Tag Archives: birth

On pregnancy, birth and motherhood

It’s been an unusually long time since I’ve updated this blog and there’s good reason for it: a sweet little baby boy who arrived in October.  If not for an arduous pregnancy and the insanity of becoming a mother, I’d have written sooner; I’ve certainly had plenty to say in the last several months (it’s election season!).  I’ve had much to relate on pregnancy, birth and motherhood thus far, but I never–gee, imagine that–have the time to sit down and type it all out.

And the further it all dissolves into the past, the less I remember.  So, quickly, before the baby wakes (again), I’m going to offer my thoughts with the asterisk that I may expound (or not) on these in the future when I find some free time in which I’m not hurriedly trying to eat, shower, nap or take in some of the culture I’ve been missing out on for several months (hellooooo mountain of books pleading to be read!).
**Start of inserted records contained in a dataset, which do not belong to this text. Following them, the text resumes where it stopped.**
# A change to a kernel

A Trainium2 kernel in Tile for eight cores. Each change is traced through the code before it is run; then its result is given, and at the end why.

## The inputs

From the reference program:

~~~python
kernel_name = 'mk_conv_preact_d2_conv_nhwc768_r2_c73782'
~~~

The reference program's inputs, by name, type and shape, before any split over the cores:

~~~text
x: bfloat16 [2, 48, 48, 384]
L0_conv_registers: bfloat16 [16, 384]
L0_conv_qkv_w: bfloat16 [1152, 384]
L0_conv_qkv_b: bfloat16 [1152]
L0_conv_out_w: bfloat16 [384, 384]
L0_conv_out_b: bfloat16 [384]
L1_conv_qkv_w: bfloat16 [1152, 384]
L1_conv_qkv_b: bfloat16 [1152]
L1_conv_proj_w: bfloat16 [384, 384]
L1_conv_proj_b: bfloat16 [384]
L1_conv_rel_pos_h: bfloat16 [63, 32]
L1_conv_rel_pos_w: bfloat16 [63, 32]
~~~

Pregnancy.  I love not being pregnant.  My pregnancy, however, was unusually trying, particularly toward the end when I developed both preeclampsia and pre-term labor.    So maybe I’d love being pregnant with a different baby, but right now is feels awesome to not be pregnant.  The kicking–feeling my sweet little baby moving around inside me–saved me.  That was the best part.  Would I do it again?  Yes, probably, but I need more (much more) time to enjoy that absolute joy of not being pregnant.  Ha.
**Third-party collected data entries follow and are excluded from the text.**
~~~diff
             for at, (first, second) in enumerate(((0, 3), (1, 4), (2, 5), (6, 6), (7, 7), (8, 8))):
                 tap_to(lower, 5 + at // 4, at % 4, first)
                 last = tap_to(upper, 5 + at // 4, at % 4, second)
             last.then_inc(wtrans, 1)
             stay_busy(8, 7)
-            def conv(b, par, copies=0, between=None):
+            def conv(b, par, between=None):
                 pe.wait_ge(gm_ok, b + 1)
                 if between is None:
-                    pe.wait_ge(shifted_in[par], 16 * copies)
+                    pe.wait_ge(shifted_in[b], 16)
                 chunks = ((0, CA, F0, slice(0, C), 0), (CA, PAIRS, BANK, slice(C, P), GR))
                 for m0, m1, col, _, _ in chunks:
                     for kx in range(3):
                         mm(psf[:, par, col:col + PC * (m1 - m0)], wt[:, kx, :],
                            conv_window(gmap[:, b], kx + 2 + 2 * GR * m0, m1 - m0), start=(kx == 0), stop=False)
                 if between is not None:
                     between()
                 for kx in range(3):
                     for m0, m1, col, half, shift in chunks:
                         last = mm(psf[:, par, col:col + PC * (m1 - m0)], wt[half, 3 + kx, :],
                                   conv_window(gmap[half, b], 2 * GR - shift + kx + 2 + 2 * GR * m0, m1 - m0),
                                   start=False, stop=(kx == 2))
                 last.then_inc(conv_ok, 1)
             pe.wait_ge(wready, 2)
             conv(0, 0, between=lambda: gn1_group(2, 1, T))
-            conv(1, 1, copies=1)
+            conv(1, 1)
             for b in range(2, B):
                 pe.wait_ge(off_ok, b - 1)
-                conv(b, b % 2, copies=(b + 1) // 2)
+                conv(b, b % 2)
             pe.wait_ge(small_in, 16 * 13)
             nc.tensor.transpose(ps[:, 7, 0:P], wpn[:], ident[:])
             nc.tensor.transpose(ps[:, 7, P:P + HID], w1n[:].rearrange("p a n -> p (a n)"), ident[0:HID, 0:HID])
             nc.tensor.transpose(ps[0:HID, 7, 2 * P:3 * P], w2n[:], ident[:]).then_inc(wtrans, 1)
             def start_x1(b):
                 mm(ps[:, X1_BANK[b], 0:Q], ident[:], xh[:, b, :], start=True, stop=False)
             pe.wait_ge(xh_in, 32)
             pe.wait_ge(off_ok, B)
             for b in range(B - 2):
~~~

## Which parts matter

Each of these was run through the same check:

Birth.  I went all hippie during my pregnancy and really wanted to have as natural a birth as possible.  Despite having never done it, I fell into the camp that believes that birth shouldn’t be feared; that my body is built to do it and it’s an amazing experience that one shouldn’t mask with drugs.  I was right–it was pretty amazing; I did it without an epidural and truly it was not the worst pain I’ve ever felt in my life.  It wasn’t a picnic, but it was manageable and so, so worth it.  So, if you’re pregnant and reading this and contemplating skipping the drugs, go for it–you can do it, and you’ll be glad you did.  I used Hypnobirthing and cannot recommend it more highly; it really helped me stay calm and relaxed.  I also had a doula, which I highly recommend, for the extra support and knowledge.

During my pregnancy, because I had chosen a natural path, I was surrounded by a lot of professionals and moms-to-be that advocated for home births.  My husband and I knew we wanted a hospital birth, though we appreciated the view of the homebirthers that childbirth was, for most women, a perfectly natural event that didn’t require medical intervention.  I still respect this view, as my decision to birth in a hospital was respected by them, but I think it’s worth noting that though I expected to have a normal birth (or as normal as possible when preeclampsia is involved) it didn’t end up that way.  I bled…a lot.  I ended up with a transfusion the day after my son was born, to put into context just how much blood I lost.  This was not something my OB could have foreseen happening and it’s a damn good thing I was in the hospital to deliver, because she was able to take immediate action to stop the blood loss–I’m certain my already being in a medical environment kept me from losing more blood than I would have had I birthed at home and traveled to a hospital immediately following delivery.  So, if you’re asking me for my opinion, I highly recommend choosing a doctor who shares and respects your view of childbirth and, if you do that, you can have a great experience in a hospital setting.  And you’ll already be there just in case something goes awry that needs immediate attention.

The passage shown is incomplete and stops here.